Not my work, but the author of this reached out to me and I would like to raise awareness of this: GitHub - machinefi/trio-core: Real-time vision intelligence engine for Apple Silicon. YOLO counting + VLM scene understanding + auto-calibration. REST API in one command. · GitHub
The pain point: a frustration with HA camera automations is that you can trigger on “person detected” but you can’t trigger on what that person is actually doing. The current workaround is Frigate plus GenAI through Ollama, but that takes 5 to 10 seconds per frame on a snapshot, not the live stream. That’s too slow for automations like “if someone is at the door with a package, unlock the locker” or “if the garage door is open after 10pm, send me an alert.”
Trio Core runs VLM on live camera feeds at 279ms per frame, fully local on Apple Silicon.

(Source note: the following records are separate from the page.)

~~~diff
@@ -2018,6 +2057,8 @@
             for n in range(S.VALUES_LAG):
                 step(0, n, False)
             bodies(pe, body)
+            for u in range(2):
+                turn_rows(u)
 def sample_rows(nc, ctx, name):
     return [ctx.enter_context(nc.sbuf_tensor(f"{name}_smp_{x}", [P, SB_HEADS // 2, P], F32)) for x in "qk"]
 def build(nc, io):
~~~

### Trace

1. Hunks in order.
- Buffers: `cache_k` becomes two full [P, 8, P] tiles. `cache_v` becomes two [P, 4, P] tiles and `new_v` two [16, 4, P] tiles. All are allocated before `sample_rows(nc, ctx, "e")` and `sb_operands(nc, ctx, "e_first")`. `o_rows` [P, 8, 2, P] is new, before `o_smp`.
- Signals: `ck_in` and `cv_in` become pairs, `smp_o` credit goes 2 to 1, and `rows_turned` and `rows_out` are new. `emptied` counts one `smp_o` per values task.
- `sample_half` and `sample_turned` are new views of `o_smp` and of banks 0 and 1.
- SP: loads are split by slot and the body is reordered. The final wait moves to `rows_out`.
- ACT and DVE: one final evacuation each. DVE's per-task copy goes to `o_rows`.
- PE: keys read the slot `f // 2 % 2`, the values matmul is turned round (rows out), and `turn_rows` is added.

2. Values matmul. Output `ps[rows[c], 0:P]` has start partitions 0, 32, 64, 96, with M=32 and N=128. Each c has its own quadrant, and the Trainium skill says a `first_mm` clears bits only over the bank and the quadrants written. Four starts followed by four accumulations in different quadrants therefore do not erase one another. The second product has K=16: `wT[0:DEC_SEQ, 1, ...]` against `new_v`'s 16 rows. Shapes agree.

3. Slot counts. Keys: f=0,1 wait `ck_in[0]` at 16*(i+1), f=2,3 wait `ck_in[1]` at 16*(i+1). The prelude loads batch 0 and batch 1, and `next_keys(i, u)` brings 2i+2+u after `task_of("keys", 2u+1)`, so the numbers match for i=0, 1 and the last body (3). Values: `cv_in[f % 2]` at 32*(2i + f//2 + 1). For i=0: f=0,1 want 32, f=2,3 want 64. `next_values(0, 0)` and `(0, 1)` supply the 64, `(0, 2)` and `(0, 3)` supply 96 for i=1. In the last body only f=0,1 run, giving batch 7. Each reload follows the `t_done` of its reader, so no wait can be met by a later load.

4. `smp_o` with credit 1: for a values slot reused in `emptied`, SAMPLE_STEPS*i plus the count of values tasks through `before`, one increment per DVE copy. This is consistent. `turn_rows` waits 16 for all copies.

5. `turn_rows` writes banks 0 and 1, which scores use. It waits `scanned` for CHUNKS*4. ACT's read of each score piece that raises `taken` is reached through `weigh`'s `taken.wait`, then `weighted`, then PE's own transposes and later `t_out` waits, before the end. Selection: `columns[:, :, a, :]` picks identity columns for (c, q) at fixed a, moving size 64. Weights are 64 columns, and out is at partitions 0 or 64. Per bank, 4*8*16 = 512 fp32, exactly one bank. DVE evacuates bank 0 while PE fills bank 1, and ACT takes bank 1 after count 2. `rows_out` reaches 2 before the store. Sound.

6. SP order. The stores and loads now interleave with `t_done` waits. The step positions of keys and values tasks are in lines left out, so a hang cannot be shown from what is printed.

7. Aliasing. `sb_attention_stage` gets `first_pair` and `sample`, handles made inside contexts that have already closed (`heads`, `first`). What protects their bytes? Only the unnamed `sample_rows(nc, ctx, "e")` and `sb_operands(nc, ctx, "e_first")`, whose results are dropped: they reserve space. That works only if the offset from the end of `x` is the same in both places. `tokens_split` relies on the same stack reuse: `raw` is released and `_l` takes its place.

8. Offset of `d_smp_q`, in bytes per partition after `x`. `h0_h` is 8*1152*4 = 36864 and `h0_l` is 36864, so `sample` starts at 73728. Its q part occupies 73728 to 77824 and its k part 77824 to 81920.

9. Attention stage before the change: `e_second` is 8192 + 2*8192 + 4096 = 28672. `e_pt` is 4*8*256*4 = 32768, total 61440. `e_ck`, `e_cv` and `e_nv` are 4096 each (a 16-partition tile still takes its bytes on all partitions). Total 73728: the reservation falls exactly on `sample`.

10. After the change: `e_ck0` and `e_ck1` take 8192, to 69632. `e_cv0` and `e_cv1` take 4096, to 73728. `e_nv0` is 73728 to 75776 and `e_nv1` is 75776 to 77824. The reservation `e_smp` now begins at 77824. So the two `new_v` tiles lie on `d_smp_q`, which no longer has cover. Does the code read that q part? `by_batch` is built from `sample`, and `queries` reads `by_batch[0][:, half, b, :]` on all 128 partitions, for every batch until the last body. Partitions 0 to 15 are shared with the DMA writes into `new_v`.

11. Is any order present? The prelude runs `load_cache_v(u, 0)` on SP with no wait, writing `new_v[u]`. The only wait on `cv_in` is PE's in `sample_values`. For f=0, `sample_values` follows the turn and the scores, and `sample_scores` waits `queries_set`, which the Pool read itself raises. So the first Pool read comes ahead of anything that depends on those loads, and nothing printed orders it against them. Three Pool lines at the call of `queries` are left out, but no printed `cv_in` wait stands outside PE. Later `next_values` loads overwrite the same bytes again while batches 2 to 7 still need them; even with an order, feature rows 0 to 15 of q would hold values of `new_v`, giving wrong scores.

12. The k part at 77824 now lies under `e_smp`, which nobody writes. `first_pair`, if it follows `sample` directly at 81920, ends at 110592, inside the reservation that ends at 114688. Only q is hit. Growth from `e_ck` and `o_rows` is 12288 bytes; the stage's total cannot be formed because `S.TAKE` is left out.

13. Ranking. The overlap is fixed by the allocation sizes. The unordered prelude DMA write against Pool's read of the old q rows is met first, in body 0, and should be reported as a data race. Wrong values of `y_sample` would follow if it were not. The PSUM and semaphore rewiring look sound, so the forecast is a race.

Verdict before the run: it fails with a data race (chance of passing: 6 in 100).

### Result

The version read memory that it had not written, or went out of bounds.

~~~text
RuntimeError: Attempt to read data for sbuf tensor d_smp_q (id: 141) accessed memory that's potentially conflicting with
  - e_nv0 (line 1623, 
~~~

- Plain English conditions. Ask anything about the scene, no model retraining required
- KV cache reuse across video frames giving a 1.71x speedup on sequential frames
- 73% visual token compression with under 1% accuracy loss. This is why it’s fast where Ollama isn’t
- REST API built in. Just run
pip install trio-core[mlx] && trio serveand you get a local API at localhost:8100, ready for HA automations - No Docker, no MQTT, no API keys, no YAML. One pip install and you’re done
The goal is HA automations that understand scenes, not just object labels. Trio Core makes that possible without cloud dependency or multi-second latency.